Gross profit increased $19.7 million, or 7.0% to $302.9 million in fiscal year 2011 compared with $283.2 million in the prior fiscal year. Gross profit margin of 46.9% in fiscal year 2011 decreased approximately 290 basis points from that of the prior fiscal year. Fiscal year 2011 net sales included a full year of sales related to both the Amrep and Waterbury acquisitions, whereas, during the same period in the fiscal year 2010, we only benefited from eight months of sales from the Amrep acquisition. The decline in gross profit margin percentage was primarily attributable to the impact on sales and product mix from the Amrep and Waterbury acquisitions.

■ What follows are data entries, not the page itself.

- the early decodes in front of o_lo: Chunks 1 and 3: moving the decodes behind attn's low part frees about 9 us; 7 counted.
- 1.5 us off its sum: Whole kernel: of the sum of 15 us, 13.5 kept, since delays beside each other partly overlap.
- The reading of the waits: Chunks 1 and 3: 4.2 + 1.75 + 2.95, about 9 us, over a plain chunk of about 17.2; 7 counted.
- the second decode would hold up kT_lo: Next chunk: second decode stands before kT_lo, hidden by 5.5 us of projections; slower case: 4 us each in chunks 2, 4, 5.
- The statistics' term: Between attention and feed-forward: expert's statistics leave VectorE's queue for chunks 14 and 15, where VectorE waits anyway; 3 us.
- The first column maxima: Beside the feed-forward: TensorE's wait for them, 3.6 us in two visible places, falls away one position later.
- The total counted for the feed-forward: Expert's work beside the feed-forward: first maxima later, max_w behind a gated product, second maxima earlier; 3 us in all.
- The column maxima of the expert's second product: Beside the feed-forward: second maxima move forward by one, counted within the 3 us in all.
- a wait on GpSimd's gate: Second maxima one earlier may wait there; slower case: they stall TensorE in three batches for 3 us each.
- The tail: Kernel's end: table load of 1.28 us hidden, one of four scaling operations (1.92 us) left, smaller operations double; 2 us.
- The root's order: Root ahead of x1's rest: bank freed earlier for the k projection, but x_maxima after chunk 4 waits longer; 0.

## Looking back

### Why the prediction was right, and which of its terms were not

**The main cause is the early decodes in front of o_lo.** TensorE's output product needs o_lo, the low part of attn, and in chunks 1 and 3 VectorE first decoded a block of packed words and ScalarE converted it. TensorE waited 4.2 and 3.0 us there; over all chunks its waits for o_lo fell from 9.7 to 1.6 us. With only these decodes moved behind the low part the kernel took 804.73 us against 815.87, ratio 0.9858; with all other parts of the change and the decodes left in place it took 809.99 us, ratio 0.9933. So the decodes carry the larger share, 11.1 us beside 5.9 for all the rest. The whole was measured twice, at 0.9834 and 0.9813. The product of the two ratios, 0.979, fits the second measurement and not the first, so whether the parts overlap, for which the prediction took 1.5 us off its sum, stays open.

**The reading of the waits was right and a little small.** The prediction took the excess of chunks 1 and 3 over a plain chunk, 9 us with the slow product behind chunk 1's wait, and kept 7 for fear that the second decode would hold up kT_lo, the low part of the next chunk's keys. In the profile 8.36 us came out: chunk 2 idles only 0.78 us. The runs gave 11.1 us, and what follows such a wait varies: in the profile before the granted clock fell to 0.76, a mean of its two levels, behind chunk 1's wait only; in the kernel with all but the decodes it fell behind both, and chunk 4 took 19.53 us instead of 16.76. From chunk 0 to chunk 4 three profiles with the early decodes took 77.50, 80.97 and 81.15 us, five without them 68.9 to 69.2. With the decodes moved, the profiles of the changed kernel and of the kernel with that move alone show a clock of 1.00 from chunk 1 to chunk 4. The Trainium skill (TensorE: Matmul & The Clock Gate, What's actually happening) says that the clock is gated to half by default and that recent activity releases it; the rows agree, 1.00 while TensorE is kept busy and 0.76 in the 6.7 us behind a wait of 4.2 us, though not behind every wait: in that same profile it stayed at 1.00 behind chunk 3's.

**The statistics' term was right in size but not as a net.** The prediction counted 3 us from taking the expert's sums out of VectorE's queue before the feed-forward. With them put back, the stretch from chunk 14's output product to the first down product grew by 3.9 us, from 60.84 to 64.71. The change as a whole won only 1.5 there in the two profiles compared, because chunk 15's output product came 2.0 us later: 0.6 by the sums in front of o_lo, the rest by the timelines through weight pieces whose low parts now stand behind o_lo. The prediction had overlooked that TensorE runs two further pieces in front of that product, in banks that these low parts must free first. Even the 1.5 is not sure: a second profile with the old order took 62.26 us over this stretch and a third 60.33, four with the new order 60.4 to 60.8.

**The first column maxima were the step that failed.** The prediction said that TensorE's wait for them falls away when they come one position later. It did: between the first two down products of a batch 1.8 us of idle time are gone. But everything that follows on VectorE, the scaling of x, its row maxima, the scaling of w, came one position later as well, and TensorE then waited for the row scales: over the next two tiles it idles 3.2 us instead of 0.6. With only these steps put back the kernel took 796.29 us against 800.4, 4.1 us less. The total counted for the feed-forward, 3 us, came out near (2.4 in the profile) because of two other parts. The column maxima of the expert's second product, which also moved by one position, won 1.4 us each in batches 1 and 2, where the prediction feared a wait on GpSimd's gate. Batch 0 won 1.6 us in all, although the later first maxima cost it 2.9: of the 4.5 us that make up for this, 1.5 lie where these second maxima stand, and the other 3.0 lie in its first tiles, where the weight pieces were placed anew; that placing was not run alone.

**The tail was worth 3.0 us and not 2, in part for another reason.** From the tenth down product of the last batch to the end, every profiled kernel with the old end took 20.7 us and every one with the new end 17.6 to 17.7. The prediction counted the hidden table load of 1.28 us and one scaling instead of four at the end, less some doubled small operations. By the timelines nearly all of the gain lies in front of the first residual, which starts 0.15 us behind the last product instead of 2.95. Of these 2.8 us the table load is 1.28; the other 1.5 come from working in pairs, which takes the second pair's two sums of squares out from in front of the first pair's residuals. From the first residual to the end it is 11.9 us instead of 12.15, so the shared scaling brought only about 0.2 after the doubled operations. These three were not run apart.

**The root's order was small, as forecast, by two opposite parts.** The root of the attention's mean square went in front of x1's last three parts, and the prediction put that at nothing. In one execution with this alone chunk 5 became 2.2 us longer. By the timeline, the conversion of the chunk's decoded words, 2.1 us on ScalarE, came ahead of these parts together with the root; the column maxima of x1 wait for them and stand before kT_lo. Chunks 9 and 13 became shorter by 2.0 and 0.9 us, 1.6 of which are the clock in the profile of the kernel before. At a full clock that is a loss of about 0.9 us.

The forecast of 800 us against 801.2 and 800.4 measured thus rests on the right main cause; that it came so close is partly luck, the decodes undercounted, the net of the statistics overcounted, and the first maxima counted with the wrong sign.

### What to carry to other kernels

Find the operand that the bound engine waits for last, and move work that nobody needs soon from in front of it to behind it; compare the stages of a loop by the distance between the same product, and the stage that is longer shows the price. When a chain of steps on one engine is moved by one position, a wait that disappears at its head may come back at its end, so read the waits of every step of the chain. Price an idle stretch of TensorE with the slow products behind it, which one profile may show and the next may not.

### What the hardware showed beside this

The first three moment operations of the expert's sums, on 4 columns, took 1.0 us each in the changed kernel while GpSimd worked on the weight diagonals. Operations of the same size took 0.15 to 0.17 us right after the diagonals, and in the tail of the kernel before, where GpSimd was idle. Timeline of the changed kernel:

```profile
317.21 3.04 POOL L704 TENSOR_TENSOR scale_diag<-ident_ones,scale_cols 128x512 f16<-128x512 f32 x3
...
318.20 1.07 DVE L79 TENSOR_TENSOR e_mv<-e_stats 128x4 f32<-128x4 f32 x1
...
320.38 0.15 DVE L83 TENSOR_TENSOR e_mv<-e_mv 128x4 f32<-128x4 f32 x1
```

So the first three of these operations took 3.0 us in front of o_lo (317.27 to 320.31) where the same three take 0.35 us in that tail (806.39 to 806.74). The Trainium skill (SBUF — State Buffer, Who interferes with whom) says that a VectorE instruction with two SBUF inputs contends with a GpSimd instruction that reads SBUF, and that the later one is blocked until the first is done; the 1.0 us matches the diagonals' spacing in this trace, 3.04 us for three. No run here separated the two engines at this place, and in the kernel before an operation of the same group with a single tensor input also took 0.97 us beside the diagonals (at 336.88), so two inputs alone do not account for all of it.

Net sales were $568.5 million for the year ended August 31, 2010, compared with $501.0 million generated in the prior fiscal year, representing an increase of $67.5 million or 13.5%. Revenues generated from the Amrep acquisition, which was completed in January 2010, comprised $76.7 million of our sales in fiscal year 2010. Amrep sales grew $6.7 million in fiscal year 2010 from the same prior year eight-month period. In total, volume in fiscal year 2010 grew $55.4 million. Excluding revenues derived from the acquisition of Amrep, in fiscal year 2010 we experienced volume related sales declines of $21.3 million. While we achieved year-over-year volume growth in sales to customers accessed through the retail channel, we experienced softness in demand within the majority of our institutional and industrial end markets. Management believes these markets, which include transportation, food processing and service, industrial manufacturing and government, are strongly correlated to seasonally-adjusted manufacturing employment, overall employment levels and, to some degree, new motor vehicle sales. Furthermore, our sales and service sales organization focuses on small businesses, which continued to suffer the effects of the economic downturn in fiscal 2010. Favorable foreign currency translation on international sales and the realization of higher selling prices made necessary by rising raw material costs impacted total net sales by $7.6 million and $4.5 million, for the years ended August 31, 2010 and 2009, respectively. During the first quarter of fiscal year 2010, we renegotiated the terms of our contract with our licensee in France. We believe the terms of the new contract are favorable to us. Separately, we executed a release agreement with our licensee in France that addressed historical business transactions. We received a one-time, $1.1 million payment pursuant to this release agreement, all of which was recognized in net sales during the first quarter of fiscal year 2010.